---------- Material for this task

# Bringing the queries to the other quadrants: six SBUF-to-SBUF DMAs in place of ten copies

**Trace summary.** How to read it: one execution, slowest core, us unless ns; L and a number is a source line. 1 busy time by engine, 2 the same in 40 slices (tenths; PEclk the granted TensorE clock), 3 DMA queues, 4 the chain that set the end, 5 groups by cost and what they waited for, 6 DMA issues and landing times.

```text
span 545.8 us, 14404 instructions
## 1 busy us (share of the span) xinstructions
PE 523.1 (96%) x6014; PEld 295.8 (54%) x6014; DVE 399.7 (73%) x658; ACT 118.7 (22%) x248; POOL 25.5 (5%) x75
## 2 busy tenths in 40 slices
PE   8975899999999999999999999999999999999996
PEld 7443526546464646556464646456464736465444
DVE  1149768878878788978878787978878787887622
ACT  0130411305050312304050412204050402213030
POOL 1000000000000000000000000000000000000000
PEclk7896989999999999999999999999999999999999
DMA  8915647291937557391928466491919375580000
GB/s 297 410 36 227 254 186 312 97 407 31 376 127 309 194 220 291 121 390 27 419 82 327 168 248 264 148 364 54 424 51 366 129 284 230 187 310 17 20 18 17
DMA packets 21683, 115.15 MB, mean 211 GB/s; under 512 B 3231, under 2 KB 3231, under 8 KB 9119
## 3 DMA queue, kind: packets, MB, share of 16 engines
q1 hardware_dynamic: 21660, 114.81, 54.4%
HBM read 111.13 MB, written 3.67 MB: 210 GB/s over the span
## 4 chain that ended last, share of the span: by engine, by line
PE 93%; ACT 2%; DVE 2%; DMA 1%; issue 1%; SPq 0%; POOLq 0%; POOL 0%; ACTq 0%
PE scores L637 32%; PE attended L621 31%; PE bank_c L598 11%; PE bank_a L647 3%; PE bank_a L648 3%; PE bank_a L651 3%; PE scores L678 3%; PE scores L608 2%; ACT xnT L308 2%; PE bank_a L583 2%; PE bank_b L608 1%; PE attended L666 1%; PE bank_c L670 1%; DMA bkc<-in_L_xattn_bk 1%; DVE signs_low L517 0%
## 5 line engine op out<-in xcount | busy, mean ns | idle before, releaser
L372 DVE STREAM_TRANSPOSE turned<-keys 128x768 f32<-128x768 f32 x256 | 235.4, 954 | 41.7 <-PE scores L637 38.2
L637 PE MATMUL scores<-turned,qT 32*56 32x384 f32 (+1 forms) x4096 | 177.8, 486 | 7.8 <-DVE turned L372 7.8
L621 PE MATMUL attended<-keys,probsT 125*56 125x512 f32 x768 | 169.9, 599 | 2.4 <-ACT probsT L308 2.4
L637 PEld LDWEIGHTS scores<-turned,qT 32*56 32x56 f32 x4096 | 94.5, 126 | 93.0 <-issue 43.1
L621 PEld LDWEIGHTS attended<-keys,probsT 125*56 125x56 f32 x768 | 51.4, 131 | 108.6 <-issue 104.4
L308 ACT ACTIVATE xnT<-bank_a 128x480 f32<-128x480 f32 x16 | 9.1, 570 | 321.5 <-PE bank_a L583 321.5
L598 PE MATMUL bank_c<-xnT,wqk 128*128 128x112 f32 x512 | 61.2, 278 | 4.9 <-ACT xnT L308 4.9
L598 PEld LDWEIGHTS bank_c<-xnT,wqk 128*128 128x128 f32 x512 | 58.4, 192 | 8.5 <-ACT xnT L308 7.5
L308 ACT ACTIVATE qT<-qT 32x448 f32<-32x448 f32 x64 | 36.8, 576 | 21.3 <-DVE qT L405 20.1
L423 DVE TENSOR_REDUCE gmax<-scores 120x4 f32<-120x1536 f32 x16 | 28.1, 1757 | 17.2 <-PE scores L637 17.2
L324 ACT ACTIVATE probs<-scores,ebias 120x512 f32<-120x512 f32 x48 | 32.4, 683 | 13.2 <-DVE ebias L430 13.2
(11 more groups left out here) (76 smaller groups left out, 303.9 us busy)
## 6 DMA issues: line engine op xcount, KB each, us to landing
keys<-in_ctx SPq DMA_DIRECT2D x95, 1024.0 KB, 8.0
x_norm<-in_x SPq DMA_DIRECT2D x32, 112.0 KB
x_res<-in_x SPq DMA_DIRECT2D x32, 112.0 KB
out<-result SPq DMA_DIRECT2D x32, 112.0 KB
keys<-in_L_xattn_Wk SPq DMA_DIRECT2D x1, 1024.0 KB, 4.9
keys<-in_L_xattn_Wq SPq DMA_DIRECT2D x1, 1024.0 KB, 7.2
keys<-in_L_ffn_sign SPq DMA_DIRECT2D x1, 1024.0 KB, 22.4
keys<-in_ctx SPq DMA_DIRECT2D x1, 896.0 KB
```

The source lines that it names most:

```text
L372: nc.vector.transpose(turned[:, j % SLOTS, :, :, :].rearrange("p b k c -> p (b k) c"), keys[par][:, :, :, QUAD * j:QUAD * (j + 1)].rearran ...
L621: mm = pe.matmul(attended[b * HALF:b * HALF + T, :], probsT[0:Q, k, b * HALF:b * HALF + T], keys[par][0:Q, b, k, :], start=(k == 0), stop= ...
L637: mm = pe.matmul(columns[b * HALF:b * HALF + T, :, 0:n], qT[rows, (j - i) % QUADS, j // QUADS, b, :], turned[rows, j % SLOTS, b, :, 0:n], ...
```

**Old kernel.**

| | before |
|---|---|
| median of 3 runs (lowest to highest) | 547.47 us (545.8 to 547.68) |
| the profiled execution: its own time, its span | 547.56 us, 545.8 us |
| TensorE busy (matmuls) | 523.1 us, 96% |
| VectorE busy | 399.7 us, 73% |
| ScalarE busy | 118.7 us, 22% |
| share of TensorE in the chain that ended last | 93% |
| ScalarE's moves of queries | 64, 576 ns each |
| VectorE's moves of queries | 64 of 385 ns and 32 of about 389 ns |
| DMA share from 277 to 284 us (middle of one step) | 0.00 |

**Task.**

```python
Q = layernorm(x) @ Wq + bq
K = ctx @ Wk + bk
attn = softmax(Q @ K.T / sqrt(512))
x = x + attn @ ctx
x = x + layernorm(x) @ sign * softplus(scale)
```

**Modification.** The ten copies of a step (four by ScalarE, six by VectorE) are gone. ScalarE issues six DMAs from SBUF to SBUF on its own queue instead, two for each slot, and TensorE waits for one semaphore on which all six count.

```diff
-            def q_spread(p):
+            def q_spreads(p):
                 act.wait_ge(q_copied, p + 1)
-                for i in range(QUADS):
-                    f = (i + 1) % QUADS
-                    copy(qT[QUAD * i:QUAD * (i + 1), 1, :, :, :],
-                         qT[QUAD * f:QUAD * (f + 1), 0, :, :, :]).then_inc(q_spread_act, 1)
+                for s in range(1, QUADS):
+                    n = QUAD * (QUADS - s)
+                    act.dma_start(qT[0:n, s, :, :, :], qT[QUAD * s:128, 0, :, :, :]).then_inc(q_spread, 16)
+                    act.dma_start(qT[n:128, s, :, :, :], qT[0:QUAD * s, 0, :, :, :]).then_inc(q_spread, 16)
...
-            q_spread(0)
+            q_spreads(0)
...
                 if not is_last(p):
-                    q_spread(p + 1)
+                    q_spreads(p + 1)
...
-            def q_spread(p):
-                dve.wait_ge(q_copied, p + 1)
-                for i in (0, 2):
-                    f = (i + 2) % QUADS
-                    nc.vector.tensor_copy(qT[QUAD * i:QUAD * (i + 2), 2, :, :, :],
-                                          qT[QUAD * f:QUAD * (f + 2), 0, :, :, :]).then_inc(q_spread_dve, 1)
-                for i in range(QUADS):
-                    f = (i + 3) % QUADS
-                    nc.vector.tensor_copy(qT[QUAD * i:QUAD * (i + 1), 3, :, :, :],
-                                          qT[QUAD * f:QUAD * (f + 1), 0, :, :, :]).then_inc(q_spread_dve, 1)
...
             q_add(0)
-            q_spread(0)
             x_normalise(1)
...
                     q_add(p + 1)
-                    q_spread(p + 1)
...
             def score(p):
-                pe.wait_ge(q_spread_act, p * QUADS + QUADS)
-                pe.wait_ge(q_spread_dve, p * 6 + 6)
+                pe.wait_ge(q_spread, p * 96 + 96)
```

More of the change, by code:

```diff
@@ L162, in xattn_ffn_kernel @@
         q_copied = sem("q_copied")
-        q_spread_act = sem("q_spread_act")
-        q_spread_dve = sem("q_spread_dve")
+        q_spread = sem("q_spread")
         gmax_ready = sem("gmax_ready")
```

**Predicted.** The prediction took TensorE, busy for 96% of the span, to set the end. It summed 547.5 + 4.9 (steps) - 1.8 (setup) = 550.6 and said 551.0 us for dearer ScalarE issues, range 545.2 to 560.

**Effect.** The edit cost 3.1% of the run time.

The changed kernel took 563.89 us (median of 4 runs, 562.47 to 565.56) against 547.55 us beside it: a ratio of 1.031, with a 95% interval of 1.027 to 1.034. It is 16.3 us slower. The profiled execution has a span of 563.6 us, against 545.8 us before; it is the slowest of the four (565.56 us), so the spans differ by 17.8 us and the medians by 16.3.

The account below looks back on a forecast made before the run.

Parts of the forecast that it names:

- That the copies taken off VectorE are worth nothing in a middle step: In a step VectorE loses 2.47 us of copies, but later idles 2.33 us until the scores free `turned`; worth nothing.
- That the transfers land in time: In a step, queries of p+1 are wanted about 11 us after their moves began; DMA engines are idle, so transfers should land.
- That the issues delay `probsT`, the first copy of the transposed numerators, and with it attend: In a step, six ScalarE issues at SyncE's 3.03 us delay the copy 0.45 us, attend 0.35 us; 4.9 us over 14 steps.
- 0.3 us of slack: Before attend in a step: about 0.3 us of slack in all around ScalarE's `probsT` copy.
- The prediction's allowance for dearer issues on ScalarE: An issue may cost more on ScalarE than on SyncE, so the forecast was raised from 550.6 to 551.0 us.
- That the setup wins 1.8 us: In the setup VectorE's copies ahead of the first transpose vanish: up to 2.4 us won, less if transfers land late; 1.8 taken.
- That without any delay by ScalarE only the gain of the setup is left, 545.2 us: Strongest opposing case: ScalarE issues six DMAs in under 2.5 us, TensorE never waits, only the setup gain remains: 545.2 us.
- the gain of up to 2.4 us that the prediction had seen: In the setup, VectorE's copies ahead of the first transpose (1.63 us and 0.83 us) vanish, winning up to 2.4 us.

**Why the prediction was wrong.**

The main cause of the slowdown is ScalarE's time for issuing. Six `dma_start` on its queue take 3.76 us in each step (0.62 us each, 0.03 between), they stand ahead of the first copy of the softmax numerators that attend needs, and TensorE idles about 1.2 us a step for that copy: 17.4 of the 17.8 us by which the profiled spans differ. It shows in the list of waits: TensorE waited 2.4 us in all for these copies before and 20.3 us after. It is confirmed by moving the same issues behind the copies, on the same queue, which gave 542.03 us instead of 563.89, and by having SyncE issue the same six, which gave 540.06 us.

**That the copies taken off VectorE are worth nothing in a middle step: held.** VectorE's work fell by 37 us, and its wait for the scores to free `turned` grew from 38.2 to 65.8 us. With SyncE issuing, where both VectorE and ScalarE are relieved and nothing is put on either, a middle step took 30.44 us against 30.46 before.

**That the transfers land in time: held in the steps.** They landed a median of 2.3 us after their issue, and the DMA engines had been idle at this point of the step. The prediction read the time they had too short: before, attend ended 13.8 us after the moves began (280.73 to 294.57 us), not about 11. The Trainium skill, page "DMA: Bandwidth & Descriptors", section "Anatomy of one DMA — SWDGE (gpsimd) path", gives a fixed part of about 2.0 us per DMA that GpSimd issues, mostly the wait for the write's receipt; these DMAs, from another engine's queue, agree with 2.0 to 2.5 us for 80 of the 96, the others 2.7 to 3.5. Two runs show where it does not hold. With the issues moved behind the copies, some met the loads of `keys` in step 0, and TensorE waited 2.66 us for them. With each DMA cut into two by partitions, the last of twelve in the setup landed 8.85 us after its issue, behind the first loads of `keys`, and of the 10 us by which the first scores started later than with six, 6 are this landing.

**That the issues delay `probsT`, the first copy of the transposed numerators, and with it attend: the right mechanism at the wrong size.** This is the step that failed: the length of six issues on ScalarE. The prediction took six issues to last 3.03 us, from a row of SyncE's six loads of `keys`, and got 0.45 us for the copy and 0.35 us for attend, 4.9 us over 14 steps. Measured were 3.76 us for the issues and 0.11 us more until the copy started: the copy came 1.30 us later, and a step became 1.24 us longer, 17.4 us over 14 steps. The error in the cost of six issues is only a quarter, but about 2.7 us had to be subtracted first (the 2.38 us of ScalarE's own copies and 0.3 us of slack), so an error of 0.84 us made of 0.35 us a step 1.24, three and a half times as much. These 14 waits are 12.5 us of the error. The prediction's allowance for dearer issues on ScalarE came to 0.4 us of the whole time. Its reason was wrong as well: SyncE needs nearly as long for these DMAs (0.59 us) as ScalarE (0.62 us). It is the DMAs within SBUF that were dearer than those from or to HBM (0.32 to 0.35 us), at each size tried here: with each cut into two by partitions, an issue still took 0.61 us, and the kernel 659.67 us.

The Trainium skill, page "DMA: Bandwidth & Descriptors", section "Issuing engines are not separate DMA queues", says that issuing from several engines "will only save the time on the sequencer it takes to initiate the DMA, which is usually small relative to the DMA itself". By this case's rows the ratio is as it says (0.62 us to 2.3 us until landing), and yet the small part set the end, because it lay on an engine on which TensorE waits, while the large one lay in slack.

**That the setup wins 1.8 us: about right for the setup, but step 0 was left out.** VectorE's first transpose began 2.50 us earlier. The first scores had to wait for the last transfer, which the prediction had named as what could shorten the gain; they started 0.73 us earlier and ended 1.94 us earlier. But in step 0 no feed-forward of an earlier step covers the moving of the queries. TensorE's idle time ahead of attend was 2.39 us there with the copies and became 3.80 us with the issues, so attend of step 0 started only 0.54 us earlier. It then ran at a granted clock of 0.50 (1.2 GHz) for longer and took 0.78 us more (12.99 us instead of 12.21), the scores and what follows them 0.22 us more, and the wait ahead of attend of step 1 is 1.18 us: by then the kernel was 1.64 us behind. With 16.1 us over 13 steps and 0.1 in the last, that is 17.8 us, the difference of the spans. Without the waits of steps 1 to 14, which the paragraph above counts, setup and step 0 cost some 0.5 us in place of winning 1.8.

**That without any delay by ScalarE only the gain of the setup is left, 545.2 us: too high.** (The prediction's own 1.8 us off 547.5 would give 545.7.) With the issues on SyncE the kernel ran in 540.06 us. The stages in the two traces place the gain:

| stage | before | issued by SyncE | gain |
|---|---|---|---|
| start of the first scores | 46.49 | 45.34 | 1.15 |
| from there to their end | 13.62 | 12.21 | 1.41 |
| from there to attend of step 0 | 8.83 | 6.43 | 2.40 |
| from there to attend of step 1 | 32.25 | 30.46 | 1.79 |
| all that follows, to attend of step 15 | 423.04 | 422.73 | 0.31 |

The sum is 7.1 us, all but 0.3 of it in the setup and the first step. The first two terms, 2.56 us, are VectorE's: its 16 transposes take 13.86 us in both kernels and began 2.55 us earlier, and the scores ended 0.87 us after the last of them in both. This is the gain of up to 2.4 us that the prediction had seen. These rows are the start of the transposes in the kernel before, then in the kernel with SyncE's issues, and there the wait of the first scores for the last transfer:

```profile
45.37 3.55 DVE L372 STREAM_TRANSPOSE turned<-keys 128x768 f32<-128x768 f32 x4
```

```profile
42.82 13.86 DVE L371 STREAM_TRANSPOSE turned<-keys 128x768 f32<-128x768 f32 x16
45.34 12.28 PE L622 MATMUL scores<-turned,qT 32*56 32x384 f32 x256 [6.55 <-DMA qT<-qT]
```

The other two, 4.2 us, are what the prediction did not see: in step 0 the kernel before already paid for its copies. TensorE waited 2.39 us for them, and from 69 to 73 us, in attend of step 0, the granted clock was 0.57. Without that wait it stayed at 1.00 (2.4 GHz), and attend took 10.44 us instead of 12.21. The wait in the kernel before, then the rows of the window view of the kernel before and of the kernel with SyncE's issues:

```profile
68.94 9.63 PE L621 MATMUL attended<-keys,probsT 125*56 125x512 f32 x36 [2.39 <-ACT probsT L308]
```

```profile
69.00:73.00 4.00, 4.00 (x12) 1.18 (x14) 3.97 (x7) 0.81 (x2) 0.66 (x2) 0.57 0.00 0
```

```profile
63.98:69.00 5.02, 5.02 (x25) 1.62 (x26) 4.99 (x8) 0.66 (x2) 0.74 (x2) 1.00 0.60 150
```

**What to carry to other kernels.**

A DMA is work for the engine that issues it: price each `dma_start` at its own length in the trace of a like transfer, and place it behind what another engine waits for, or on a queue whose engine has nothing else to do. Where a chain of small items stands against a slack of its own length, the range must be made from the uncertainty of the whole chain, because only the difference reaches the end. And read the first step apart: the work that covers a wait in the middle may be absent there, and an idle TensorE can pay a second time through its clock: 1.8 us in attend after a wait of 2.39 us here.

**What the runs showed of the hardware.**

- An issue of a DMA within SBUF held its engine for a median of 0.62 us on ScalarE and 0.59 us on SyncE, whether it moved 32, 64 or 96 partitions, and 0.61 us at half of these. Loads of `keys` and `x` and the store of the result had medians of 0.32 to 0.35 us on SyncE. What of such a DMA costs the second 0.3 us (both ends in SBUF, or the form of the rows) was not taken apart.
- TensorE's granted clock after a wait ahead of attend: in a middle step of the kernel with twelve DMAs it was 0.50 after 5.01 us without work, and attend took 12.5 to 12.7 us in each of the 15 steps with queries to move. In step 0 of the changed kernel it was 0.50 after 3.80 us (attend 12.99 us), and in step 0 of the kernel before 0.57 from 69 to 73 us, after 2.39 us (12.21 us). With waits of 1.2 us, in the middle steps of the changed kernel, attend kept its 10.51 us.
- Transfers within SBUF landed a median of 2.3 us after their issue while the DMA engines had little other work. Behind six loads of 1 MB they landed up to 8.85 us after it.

--------------------

> _Description of the task_:
Search the data above for lines holding "until" and copy each of them.

> _Response_:
- That the copies taken off VectorE are worth nothing in a middle step: In a step VectorE loses 2.47 us of copies, but later idles 2.33 us until the scores free `turned`; worth nothing.
**That the issues delay `probsT`, the first copy of the transposed numerators, and with it attend: the right mechanism at the wrong size.** This is the step that failed: the length of six issues on ScalarE. The prediction took six issues to last 3.03 us, from a row of SyncE's six loads of `keys`, and got 0.45 us for the copy and 0.35 us for attend, 4.9 us over 14 steps. Measured were 3.76 us for the issues and 0.11 us more until the copy started: the copy came 1.30 us later, and a step became 1.24 us longer, 17.4 us over 14 steps. The error in the cost of six issues is only a quarter, but about 2.7 us had to be subtracted first (the 2.38 us of ScalarE's own copies and 0.3 us of slack), so an error of 0.84 us made of 0.35 us a step 1.24, three and a half times as much. These 14 waits are 12.5 us of the error. The prediction's allowance for dearer issues on ScalarE came to 0.4 us of the whole time. Its reason was wrong as well: SyncE needs nearly as long for these DMAs (0.59 us) as ScalarE (0.62 us). It is the DMAs within SBUF that were dearer than those from or to HBM (0.32 to 0.35 us), at each size tried here: with each cut into two by partitions, an issue still took 0.61 us, and the kernel 659.67 us.
The Trainium skill, page "DMA: Bandwidth & Descriptors", section "Issuing engines are not separate DMA queues", says that issuing from several engines "will only save the time on the sequencer it takes to initiate the DMA, which is usually small relative to the DMA itself". By this case's rows the ratio is as it says (0.62 us to 2.3 us until landing), and yet the small part set the end, because it lay on an engine on which TensorE waits, while the large one lay in slack.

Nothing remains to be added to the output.